Ho realizzato che i cinesi non riescono facilmente a imparare nessuna lingua straniera perche’ la loro lingua e’ troppo semplice; non fraintendetemi. Dopo un mese qui e’ ovvio che per me vedere le insegne scritte in caratteri e’ come vedere tanti bei disegni, ma dopo aver passato la “fase del silenzio” e aver imparato quella ventina di parole necessarie alla sopravvivenza ho cominciato a mettere assieme le prime frasi e, sebbene i toni siano sicuramente una gran rottura da riprodurre fedelmente per farsi capire, la quasi inesistente grammatica cinese, che non ha articoli, tempi verbali o locuzioni particolarmente articolate, sta lentamente aggrappandosi alle mie corde vocali.
Detto questo, quando riesci a dire qualcosa in cinese a un cinese, questo pensa che tu sia un semidio sceso in terra e capitato per caso nel suo negozio, nel suo taxi o davanti al suo cammino.
Se riesci a dire qualcosa a un cinese in cinese, fosse anche un solo “Xiexie”(grazie), questo si mettera’ a dire che il tuo cinese e’ molto buono, e probabilmente ti offrira’ anche una sigaretta.
Il lao wai diventa quindi una figura mitica che sa parlare tante lingue, e magari riesce anche a spartire le acque del mare Bohai e a camminare sino in Korea senza troppi problemi.

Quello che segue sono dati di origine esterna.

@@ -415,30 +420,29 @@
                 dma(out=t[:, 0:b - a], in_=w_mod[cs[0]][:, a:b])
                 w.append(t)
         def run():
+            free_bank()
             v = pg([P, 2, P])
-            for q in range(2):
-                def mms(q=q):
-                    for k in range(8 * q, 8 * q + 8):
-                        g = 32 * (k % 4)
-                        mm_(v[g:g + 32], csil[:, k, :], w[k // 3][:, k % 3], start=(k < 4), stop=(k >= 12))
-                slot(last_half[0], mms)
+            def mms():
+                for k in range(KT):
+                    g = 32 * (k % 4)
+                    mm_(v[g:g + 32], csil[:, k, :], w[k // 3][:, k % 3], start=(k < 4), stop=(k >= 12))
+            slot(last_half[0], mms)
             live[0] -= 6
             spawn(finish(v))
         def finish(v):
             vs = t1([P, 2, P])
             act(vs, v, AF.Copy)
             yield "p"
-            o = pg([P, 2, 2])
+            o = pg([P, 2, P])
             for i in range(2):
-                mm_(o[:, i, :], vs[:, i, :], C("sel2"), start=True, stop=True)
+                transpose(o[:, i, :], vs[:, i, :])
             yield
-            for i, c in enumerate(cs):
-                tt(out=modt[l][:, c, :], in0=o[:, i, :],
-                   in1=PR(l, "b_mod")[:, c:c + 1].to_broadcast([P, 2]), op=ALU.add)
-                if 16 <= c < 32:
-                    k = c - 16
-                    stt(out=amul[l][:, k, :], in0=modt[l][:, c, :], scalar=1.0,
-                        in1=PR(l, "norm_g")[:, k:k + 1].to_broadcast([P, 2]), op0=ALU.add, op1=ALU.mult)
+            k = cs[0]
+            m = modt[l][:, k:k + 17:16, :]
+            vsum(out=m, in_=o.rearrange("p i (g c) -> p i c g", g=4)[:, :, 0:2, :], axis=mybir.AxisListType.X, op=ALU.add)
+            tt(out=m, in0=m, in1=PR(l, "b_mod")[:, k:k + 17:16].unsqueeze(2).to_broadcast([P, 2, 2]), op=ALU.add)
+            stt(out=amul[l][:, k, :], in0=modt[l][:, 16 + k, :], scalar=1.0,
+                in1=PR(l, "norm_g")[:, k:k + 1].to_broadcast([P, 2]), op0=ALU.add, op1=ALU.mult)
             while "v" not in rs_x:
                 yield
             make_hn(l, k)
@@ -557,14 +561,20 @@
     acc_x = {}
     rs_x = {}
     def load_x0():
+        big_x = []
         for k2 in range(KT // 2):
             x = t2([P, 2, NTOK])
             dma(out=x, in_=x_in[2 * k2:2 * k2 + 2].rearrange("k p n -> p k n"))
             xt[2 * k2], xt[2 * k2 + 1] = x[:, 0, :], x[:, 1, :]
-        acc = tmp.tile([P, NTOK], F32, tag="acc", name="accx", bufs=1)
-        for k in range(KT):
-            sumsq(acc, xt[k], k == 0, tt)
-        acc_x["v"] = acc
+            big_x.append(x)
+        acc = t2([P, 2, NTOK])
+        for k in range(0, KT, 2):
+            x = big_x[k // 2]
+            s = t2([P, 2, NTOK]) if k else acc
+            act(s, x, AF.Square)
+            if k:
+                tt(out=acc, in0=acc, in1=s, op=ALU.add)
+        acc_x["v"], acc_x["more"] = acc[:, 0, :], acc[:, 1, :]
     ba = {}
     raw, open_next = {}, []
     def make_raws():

E’ una sensazione esaltante, che va pero’ ad aggiungersi alle centinaia di contraddizioni cinesi, perche’ fondalmente loro non ci amano, ma solo ci sopportano e ci sfruttano. Sfruttano il nostro sapere, ci usano per andare avanti nella loro folle corsa all’oro.
Molto spesso i bambini per strada mi indicano, poi guardano le loro mamme e dicono:
“Ta shi lao wai!”
Gia’, sono uno straniero. Vuoi lanciarmi delle noccioline, o vuoi che salti su un pallone e cominci a camminarci sopra, magari mentre tengo due birilli in bilico sul naso?
VIVERE IN UN TIPICO BACKWATER ASIATICO NON E’ SEMPRE L’IDEALE DI VIAGGIO
Molte persone vanno in un paese straniero cercando qualcosa che generalmente e’ preimpostato, visto sui libri o in televisione e ormai indelebilmente prestampato nel nostro cervello, ci vanno e sfruttano, giustamente, tutto quello che una bella esperienza turistica puo’ offrire: monumenti, posti particolari, grandi citta’, vita, movimento, luci e colori. Tutto questo e’ ok per me, ma quando ti ritrovi a dover vivere in un posto scelto a caso su una mappa sconosciuta, dover essere inchiodato da un impegno di lavoro, allora le cose ti si riflettono addosso con un effetto diverso, e ti puoi ritrovare a dover far fronte a una situazione che non avresti mai immaginato prima. Praticamente gli stessi problemi della tua vita fino a ieri definita normale, ma amplificati dal fatto di essere in un paese straniero, e nel mio caso, un paese enorme che non parla nessuna lingua a me conosciuta. Una nazione che ha tante facce diverse come potrebbe averne un’America profondamente capovolta in senso rurale, moralista, in rapida espansione ma come potrebbe espandersi una macchia di petrolio fuoriuscita da un buco nella chiglia di una petroliera… senza nessun controllo.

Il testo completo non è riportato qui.